Sigifredo Noriega Barceló, obispo de la Diócesis de Zacatecas manifestó a propósito de estos tiempos electorales, la ausencia de Dios puede traducirse en una mala elección y política pública que des­encadene en maldad.

“Una mala política se puede convertir in­cluso hasta en maldad”, porque, advirtió, la ausencia de Dios tiene sus consecuencias.

Refirió que el próximo domingo son las elecciones, ante ello, la invitación para la población es para que participe, porque el voto es un derecho, “pero también tomémoslo como una responsabilidad para elegir a gobernantes, y de alguna manera elegimos el tipo de país, estado o municipio”.

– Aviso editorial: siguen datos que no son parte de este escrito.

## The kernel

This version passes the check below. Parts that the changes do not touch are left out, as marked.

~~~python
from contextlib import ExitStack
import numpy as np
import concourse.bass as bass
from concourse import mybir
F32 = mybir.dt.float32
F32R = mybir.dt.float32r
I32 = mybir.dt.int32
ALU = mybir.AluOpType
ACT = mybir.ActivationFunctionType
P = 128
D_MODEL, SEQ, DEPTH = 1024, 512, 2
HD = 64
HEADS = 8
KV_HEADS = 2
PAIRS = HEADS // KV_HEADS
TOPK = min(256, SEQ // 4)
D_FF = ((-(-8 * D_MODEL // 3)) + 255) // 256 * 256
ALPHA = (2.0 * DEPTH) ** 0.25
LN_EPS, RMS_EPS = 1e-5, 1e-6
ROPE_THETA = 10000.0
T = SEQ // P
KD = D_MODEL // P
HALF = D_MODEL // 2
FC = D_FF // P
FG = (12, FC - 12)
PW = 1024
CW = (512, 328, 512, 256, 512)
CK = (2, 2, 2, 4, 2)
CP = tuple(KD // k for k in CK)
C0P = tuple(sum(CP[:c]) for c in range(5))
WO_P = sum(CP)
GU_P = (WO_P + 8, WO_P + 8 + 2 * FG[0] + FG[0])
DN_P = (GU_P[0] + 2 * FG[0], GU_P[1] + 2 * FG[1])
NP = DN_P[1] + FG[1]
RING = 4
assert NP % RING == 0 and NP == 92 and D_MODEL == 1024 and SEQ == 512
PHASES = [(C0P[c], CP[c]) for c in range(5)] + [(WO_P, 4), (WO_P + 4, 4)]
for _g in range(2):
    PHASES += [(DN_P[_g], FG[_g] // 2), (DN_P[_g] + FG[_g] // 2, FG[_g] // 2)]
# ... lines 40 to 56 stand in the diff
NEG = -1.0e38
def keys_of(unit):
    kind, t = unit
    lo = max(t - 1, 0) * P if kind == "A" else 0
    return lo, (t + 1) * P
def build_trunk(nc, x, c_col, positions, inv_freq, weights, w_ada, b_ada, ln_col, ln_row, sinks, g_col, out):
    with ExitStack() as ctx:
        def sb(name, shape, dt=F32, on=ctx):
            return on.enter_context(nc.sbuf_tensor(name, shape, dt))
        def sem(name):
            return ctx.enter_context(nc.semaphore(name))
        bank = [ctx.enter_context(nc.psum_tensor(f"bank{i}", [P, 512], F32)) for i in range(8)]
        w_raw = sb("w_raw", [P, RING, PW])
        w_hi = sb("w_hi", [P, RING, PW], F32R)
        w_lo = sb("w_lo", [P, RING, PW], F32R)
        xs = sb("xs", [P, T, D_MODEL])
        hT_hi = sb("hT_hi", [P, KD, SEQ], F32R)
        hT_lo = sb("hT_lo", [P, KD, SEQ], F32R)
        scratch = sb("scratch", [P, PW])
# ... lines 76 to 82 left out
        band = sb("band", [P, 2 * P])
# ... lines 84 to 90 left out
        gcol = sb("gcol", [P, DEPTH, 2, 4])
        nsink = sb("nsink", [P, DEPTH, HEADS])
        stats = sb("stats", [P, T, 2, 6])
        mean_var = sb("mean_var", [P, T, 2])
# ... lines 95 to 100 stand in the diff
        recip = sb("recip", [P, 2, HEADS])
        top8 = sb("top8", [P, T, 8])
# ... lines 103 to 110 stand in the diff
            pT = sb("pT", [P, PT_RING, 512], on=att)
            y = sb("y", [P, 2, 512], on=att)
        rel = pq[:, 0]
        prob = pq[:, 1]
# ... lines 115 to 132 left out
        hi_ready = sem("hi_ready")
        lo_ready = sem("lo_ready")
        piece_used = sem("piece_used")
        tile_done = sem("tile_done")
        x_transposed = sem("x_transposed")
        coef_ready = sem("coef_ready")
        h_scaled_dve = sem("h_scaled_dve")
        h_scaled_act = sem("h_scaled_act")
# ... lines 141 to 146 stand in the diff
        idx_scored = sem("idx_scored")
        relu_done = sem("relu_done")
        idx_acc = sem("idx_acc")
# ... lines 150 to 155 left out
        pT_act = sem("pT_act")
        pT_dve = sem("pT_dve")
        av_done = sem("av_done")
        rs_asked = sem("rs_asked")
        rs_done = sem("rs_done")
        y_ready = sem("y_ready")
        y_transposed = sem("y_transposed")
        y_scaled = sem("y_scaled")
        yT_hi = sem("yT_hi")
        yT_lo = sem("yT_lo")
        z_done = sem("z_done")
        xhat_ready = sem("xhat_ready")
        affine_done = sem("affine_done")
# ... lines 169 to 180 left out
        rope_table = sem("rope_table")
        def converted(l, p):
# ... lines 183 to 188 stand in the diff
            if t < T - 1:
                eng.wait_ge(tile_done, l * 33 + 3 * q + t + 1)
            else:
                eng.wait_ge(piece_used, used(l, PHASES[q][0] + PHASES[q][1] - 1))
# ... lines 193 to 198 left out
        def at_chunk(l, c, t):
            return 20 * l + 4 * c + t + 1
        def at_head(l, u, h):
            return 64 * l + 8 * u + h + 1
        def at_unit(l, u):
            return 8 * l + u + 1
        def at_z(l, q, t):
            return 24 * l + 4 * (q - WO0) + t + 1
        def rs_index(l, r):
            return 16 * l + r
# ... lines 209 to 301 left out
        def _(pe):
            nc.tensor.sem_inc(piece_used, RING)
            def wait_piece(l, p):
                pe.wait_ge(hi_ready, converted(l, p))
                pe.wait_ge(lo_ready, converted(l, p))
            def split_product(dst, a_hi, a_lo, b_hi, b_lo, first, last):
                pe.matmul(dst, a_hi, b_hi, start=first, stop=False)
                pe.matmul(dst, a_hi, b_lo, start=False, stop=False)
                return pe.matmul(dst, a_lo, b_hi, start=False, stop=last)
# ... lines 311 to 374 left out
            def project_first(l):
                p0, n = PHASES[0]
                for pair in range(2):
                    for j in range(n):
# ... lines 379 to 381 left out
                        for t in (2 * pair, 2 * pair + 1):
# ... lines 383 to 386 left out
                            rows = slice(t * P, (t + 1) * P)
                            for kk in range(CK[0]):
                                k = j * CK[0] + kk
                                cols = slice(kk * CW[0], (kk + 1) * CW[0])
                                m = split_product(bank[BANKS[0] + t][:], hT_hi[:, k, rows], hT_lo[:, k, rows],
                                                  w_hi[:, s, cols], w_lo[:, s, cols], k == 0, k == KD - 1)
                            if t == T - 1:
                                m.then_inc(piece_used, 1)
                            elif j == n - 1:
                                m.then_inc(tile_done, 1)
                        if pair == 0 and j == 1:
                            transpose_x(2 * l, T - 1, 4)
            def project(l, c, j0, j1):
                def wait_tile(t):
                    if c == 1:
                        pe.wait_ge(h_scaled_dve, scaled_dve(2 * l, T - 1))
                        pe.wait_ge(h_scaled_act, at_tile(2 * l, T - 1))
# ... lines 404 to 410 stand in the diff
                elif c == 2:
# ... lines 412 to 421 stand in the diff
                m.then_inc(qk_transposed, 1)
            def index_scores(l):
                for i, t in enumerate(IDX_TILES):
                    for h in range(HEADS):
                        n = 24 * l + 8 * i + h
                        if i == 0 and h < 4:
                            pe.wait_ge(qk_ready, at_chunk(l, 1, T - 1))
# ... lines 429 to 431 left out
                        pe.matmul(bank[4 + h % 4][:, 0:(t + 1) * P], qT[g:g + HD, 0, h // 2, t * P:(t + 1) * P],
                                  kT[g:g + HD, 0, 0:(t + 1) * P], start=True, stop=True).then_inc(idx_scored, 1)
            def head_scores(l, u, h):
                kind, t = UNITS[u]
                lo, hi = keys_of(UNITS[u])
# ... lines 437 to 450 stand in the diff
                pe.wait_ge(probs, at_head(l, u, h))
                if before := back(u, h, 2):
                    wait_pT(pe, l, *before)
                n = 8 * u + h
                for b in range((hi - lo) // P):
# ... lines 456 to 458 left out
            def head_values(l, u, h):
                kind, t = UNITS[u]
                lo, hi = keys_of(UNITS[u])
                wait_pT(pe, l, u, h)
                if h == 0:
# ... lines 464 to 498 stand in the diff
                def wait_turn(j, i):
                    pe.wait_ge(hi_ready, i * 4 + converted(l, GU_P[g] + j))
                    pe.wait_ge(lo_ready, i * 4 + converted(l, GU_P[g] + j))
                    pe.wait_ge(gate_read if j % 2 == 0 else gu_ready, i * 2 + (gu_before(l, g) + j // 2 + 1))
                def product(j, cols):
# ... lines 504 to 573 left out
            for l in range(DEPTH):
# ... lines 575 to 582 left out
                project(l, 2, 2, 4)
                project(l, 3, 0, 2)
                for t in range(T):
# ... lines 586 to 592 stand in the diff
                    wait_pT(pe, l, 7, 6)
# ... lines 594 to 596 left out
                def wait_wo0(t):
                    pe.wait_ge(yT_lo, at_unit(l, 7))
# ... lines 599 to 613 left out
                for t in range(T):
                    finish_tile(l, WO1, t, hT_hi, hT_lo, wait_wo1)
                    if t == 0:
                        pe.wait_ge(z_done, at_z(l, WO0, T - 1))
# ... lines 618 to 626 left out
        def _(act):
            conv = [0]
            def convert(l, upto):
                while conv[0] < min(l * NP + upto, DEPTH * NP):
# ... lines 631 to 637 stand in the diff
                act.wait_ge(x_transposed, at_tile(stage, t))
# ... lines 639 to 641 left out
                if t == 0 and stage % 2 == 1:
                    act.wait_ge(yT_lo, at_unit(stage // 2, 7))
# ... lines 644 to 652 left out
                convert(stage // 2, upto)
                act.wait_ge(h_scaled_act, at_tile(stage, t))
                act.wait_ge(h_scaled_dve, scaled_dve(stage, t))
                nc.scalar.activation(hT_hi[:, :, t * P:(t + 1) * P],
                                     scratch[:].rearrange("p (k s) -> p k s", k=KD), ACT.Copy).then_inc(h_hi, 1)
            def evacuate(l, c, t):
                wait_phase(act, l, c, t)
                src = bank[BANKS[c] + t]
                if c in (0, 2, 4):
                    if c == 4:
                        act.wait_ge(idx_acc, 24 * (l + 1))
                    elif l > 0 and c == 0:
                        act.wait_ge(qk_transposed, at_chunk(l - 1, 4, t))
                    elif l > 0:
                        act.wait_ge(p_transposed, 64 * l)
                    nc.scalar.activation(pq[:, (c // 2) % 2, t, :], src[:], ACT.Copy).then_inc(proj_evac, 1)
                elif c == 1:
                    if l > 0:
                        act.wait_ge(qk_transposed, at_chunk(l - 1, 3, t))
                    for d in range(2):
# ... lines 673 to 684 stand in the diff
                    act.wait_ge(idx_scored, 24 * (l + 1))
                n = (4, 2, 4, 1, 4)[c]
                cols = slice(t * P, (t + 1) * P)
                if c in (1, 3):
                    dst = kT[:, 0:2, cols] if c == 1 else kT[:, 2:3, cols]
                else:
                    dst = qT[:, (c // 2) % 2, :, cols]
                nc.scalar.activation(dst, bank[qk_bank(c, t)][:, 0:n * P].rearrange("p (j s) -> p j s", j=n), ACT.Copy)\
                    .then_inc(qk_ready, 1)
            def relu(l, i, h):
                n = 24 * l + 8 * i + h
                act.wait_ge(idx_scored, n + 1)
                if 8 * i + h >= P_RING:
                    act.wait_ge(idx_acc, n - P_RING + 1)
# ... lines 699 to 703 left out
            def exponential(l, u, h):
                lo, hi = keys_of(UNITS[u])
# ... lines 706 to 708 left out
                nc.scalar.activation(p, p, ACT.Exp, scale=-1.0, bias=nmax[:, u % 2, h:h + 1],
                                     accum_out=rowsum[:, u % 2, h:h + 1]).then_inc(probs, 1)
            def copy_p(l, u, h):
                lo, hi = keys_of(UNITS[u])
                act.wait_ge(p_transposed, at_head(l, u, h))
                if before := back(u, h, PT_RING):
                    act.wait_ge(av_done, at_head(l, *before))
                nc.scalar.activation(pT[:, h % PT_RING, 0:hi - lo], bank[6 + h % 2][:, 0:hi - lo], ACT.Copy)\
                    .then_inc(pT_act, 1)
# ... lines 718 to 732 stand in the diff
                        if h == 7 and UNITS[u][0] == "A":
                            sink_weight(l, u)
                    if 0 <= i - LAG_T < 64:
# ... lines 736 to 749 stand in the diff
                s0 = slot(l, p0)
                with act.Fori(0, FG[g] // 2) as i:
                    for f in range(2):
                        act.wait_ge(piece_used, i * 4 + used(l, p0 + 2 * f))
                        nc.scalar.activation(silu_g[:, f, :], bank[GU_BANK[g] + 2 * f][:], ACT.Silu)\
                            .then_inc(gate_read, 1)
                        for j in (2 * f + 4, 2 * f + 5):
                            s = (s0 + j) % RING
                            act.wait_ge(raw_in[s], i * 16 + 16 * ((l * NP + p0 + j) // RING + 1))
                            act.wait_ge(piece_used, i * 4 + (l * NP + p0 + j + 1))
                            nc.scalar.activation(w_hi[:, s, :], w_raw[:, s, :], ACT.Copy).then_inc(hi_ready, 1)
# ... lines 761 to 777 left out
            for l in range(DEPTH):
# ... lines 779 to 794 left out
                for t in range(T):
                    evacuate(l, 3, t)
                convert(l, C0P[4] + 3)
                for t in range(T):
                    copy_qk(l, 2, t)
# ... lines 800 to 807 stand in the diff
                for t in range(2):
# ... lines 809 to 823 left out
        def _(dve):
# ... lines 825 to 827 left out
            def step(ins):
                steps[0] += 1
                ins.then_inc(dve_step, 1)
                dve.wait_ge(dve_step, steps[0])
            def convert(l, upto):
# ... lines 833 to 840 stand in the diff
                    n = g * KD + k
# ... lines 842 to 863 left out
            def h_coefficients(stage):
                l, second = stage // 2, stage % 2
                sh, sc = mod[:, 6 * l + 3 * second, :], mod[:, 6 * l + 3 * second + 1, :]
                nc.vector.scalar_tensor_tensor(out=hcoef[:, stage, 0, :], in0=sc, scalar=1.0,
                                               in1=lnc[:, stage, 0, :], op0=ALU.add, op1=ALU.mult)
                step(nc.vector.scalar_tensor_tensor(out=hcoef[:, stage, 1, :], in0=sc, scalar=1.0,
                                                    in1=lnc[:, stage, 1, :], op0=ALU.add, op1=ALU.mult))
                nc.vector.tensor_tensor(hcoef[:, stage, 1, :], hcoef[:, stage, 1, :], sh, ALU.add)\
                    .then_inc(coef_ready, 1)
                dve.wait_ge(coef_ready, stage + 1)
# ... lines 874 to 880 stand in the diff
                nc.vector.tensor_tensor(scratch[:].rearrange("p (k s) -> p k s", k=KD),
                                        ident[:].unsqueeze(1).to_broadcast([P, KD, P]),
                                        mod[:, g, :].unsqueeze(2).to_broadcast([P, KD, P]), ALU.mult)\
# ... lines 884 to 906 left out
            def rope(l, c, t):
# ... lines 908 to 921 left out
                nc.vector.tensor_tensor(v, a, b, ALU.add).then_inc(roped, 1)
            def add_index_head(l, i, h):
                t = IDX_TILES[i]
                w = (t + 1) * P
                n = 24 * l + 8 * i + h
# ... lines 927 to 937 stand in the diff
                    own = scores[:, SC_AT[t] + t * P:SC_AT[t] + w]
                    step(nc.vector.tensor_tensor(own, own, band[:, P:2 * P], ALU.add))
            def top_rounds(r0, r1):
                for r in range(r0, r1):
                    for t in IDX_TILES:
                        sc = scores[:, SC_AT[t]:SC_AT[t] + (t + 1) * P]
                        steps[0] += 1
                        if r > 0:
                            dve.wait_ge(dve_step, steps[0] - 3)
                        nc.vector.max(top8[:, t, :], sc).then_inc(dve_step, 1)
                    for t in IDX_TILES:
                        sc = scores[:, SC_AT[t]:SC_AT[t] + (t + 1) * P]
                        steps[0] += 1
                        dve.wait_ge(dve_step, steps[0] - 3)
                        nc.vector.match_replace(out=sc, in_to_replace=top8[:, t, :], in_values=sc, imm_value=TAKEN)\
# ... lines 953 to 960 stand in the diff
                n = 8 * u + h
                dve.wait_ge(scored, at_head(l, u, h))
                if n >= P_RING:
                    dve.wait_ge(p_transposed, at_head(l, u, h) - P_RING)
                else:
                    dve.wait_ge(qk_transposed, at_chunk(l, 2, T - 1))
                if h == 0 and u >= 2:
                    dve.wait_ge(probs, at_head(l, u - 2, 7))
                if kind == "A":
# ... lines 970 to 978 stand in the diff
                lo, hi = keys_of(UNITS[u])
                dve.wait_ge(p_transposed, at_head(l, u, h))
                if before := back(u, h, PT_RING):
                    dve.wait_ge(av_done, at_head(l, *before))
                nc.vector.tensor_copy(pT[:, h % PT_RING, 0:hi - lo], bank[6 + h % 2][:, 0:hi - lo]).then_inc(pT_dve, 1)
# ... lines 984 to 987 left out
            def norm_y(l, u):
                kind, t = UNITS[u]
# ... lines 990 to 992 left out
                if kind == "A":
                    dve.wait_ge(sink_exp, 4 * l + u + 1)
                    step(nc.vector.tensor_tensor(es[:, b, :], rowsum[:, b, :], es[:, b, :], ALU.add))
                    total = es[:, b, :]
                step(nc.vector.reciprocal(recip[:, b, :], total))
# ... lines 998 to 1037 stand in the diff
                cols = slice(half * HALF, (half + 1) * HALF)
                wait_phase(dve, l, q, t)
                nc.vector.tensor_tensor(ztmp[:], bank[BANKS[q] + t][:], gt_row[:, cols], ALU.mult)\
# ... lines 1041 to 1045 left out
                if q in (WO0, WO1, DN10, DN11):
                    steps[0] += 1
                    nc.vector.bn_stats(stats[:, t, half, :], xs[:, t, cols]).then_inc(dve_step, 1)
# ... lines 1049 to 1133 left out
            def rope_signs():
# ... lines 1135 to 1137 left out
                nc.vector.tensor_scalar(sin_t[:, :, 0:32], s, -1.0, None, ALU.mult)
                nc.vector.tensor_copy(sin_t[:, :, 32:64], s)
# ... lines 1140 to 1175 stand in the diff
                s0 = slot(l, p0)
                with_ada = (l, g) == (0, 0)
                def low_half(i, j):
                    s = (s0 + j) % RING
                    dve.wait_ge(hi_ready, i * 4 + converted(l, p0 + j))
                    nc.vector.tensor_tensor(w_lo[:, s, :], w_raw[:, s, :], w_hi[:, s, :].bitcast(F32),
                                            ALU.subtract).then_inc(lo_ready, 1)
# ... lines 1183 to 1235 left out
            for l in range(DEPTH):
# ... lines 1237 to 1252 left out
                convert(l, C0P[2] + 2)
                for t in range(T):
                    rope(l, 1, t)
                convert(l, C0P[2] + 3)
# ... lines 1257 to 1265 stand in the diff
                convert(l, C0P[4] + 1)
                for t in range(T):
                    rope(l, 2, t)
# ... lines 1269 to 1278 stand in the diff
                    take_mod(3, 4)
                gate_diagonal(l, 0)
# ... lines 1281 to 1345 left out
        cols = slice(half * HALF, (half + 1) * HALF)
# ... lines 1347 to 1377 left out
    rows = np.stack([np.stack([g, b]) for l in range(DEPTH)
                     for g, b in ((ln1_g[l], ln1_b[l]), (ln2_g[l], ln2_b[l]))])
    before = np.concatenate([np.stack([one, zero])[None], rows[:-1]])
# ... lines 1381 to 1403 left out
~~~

Por eso es la importancia, de una de­mocracia que todos tenemos una palabra que decir, y en esta ocasión es a través de la sencillez, pero al mismo tiempo de la grandeza de un voto”.

“Los invito a organizarse para celebrar la eucaristía, pero organícense en sus dife­rentes horarios. Deseo un feliz fin de mes y un gran inicio del sexto mes del año”, precisó monseñor Sigifredo.

“Pidamos al Señor que aumente nuestra fe para que su presencia nos haga caminar seguros, nos haga construir pueblo, que nos de la seguridad de que está con nosotros en la travesía de la vida”, agregó.

Durante la homilía dominical expuso que creer en Dios tiene consecuencias en la visión y el compromiso vida, con una fe que tiene que crecer, la cual tiene que aumentar para que incremente el amor hacia el prójimo.

“La fe en Jesucristo es un don natural y una respuesta para caminar seguros en la vida, no solamente a la causada por la violencia, sino la inseguridad causada por la ausencia de Dios, esa es la causa de los males que hay en nuestro tiempo”, precisó.

En estos tiempos es más difícil creer en Dios y es más fácil construir un Dios a nuestra manera, el creer en Dios es un don que nos da Jesucristo con el aumento de fe, amor y esperanza, finalizó Sigifre­do Noriega.